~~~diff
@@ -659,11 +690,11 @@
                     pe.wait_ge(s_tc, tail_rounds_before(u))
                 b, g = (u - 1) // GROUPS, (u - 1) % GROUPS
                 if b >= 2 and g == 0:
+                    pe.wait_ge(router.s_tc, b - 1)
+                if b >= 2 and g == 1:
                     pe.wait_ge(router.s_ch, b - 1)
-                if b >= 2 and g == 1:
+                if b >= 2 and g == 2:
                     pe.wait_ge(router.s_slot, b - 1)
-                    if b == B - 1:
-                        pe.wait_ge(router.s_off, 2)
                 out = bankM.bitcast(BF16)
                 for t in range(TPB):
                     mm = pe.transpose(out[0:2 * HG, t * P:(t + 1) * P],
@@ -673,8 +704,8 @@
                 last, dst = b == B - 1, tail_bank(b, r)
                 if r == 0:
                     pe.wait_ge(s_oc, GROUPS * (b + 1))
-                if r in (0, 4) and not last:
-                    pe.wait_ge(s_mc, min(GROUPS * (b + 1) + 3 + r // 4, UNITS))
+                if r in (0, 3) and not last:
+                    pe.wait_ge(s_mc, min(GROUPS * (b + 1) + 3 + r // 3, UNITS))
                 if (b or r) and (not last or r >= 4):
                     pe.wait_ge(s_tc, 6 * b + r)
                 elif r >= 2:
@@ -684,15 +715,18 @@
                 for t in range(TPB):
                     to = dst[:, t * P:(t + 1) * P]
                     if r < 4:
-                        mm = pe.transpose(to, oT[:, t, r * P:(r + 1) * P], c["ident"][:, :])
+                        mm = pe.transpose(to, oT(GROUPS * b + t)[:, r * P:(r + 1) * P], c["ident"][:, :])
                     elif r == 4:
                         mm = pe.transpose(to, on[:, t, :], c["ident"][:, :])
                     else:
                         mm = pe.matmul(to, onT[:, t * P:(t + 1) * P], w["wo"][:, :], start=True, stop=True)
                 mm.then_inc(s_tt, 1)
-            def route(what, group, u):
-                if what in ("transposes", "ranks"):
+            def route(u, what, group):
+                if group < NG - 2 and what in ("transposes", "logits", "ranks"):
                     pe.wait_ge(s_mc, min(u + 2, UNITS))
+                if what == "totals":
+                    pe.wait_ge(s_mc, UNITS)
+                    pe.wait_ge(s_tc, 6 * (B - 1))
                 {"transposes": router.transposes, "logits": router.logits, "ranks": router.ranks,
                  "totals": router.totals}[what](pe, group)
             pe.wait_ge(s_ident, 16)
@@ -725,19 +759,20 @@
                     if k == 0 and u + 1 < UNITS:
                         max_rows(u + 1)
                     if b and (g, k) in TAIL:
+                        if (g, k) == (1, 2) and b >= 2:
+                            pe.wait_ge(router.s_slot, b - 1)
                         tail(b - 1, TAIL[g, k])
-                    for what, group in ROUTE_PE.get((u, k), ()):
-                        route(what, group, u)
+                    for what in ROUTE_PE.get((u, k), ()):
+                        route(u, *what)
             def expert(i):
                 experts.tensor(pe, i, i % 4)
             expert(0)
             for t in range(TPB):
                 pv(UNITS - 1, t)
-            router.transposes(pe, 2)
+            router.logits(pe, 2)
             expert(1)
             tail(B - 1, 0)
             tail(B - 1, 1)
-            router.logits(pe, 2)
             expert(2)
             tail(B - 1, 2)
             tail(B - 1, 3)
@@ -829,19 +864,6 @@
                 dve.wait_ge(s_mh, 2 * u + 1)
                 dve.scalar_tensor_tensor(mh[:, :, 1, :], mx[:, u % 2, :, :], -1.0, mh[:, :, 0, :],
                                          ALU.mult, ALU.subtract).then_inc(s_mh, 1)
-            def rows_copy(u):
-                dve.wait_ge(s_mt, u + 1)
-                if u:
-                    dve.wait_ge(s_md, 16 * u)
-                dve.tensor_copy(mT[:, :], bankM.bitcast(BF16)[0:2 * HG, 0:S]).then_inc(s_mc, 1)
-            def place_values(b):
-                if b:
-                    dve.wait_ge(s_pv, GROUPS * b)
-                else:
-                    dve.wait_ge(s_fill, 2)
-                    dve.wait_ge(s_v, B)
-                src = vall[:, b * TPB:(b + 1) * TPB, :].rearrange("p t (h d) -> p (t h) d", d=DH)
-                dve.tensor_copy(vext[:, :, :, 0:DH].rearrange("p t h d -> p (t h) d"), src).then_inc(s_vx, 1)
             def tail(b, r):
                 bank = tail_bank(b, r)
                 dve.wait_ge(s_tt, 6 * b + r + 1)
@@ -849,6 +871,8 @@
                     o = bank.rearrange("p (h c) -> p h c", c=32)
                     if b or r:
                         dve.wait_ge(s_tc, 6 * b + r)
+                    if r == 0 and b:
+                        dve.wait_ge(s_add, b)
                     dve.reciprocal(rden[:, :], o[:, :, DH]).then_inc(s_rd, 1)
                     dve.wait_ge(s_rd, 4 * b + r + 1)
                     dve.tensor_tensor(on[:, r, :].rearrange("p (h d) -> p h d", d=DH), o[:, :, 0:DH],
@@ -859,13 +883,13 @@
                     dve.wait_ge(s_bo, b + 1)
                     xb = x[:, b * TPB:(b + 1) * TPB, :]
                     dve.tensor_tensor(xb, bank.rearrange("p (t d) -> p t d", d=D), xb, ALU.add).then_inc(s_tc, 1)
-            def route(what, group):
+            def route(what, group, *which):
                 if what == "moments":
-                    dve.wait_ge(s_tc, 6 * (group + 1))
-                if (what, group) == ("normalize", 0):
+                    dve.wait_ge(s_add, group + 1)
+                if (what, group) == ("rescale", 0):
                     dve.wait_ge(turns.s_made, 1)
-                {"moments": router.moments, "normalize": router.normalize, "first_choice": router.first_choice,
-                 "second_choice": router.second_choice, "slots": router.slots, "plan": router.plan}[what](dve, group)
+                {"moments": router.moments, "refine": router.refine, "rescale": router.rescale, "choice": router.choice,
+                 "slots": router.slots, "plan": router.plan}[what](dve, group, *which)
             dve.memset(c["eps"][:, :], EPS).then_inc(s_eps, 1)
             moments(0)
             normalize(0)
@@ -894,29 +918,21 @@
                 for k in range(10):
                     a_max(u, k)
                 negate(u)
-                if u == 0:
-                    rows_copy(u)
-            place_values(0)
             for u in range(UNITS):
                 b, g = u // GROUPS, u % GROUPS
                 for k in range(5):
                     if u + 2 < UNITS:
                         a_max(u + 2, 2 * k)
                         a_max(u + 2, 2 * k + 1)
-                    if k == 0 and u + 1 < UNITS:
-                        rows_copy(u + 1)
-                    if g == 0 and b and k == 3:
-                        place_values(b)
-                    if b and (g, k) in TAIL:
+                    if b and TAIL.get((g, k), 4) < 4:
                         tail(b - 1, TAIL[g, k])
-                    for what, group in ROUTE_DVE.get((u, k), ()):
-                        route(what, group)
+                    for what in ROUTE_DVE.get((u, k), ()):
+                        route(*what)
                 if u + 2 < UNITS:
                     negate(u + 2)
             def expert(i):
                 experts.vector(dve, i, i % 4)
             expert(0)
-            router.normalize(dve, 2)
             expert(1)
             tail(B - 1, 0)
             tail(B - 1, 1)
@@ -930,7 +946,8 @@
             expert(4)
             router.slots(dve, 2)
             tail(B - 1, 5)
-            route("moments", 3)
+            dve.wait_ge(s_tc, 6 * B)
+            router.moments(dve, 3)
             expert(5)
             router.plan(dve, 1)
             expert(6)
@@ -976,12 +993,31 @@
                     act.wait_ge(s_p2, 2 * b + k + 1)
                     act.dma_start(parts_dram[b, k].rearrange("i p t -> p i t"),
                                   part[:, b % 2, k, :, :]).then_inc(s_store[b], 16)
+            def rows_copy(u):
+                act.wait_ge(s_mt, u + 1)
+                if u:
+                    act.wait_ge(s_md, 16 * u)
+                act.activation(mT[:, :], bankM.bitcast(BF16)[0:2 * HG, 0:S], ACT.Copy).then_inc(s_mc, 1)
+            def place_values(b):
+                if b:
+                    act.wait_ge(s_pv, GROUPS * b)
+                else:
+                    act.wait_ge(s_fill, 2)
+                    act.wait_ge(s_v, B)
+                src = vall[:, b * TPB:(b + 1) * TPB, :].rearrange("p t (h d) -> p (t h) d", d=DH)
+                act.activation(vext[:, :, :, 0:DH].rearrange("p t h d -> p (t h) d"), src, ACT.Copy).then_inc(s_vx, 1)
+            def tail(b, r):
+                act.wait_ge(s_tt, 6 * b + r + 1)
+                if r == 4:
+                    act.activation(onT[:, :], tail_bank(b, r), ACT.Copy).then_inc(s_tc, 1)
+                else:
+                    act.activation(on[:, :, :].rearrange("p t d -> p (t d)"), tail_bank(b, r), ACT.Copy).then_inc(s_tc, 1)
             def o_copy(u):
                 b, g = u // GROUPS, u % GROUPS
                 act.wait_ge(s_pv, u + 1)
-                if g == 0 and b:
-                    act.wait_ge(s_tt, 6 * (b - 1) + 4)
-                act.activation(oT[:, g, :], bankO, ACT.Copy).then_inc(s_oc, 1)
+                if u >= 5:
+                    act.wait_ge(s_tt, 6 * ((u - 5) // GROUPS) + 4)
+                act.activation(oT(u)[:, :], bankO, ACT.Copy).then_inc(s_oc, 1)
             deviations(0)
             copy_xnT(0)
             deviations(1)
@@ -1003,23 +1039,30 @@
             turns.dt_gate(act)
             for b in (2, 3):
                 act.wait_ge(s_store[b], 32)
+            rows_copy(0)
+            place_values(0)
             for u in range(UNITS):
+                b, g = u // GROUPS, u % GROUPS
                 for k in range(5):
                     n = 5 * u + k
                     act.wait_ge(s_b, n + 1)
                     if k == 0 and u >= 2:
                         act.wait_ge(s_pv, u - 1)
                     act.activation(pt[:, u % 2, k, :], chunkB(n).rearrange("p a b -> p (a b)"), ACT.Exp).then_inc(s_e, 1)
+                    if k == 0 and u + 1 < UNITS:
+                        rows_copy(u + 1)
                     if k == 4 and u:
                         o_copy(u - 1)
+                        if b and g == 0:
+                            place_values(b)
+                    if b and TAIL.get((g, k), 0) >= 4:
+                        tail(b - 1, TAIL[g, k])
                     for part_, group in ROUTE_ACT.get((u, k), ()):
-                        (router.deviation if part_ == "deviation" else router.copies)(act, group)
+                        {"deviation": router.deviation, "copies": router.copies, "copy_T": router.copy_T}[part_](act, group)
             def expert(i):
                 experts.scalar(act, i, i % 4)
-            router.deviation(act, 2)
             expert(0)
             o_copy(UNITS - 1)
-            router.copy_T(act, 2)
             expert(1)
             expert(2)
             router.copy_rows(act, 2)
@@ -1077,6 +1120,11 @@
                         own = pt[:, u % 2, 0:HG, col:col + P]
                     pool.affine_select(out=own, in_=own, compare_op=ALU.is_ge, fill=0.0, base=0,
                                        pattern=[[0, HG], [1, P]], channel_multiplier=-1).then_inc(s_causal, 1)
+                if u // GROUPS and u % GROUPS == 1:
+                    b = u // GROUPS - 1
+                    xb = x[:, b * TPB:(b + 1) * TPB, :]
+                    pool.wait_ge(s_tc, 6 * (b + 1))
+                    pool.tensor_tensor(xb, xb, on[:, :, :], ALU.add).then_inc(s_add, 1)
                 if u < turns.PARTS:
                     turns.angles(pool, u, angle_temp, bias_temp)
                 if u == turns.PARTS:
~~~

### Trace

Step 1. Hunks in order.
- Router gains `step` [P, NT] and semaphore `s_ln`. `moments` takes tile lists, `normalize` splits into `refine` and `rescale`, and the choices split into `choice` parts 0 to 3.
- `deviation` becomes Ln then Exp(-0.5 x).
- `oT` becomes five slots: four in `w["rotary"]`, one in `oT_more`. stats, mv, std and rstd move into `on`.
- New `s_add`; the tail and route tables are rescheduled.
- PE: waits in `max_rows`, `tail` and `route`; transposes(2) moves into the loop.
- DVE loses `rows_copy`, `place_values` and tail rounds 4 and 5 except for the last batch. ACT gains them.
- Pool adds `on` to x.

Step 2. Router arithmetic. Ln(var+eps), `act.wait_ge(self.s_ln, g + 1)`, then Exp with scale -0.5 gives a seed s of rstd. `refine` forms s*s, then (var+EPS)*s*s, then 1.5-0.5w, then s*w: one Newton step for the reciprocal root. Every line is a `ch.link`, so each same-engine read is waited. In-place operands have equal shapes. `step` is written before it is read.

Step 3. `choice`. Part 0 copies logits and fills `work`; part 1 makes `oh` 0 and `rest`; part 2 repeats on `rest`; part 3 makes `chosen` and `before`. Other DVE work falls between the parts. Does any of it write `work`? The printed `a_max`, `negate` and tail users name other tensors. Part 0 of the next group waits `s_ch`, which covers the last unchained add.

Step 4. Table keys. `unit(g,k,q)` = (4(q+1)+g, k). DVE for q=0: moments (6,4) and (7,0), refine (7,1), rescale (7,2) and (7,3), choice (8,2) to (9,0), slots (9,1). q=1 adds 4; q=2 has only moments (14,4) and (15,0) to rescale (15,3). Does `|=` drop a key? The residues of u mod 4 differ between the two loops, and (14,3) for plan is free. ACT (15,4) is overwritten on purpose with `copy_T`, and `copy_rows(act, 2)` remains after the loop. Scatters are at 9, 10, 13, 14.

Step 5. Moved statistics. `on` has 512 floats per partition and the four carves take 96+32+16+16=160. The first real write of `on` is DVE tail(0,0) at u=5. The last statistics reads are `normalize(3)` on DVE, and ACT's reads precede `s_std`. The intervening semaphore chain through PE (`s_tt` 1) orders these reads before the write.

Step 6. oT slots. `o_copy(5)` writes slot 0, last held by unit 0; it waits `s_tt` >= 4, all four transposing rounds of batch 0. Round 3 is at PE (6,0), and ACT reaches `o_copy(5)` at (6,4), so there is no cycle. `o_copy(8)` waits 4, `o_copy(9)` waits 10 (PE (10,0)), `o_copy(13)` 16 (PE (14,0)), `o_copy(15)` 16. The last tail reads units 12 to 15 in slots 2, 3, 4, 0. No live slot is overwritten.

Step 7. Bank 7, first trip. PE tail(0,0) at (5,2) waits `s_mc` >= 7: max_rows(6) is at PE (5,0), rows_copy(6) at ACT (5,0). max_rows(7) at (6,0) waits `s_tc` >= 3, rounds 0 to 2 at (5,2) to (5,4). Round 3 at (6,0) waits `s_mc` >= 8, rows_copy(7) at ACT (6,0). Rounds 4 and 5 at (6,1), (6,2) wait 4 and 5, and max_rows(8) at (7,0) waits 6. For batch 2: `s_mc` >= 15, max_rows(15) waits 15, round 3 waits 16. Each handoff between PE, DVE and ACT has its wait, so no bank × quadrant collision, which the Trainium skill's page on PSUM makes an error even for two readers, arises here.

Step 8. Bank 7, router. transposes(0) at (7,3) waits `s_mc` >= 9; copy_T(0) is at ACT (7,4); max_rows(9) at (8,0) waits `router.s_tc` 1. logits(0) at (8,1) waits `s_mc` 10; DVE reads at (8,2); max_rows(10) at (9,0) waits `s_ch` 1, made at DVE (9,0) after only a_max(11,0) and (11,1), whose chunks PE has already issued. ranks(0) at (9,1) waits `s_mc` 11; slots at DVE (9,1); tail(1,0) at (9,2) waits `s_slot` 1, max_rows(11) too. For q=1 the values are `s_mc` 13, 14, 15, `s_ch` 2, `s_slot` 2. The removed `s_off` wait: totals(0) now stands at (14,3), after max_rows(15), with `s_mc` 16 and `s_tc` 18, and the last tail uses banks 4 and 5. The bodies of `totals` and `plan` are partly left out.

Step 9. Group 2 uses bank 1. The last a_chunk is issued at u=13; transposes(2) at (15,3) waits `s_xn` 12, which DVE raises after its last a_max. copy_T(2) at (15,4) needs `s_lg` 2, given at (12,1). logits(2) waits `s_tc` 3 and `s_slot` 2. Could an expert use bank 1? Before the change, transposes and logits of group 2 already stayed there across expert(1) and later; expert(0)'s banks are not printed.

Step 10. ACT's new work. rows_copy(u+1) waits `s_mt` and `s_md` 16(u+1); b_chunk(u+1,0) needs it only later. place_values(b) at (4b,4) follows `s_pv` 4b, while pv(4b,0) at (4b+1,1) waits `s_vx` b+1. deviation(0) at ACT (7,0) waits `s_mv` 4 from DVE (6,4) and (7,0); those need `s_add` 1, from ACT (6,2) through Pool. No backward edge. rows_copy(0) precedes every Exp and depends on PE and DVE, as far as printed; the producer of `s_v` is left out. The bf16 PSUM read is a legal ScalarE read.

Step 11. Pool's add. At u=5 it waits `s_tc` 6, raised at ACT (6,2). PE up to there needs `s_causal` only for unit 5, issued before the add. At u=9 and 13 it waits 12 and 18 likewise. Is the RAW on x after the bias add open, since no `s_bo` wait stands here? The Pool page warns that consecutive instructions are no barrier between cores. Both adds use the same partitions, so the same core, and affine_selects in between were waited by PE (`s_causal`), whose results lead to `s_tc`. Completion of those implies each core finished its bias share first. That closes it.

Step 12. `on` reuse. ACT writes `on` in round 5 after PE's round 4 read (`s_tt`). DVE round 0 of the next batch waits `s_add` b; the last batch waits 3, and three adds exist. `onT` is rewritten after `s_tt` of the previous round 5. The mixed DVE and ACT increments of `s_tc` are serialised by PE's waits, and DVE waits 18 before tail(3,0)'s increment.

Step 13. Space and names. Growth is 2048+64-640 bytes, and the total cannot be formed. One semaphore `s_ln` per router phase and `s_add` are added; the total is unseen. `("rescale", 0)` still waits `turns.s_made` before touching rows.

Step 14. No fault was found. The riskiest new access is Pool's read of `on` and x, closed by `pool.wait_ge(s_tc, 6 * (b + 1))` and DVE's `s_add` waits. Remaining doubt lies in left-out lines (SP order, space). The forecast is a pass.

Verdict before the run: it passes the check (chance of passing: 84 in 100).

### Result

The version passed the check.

__Directions for this task__
Retype the entries above exactly, but only from the line containing "Step 6. oT slots." through the line containing "Step 7. Bank", both included.

__Expected answer__
Step 6. oT slots. `o_copy(5)` writes slot 0, last held by unit 0; it waits `s_tt` >= 4, all four transposing rounds of batch 0. Round 3 is at PE (6,0), and ACT reaches `o_copy(5)` at (6,4), so there is no cycle. `o_copy(8)` waits 4, `o_copy(9)` waits 10 (PE (10,0)), `o_copy(13)` 16 (PE (14,0)), `o_copy(15)` 16. The last tail reads units 12 to 15 in slots 2, 3, 4, 0. No live slot is overwritten.

Step 7. Bank 7, first trip. PE tail(0,0) at (5,2) waits `s_mc` >= 7: max_rows(6) is at PE (5,0), rows_copy(6) at ACT (5,0). max_rows(7) at (6,0) waits `s_tc` >= 3, rounds 0 to 2 at (5,2) to (5,4). Round 3 at (6,0) waits `s_mc` >= 8, rows_copy(7) at ACT (6,0). Rounds 4 and 5 at (6,1), (6,2) wait 4 and 5, and max_rows(8) at (7,0) waits 6. For batch 2: `s_mc` >= 15, max_rows(15) waits 15, round 3 waits 16. Each handoff between PE, DVE and ACT has its wait, so no bank × quadrant collision, which the Trainium skill's page on PSUM makes an error even for two readers, arises here.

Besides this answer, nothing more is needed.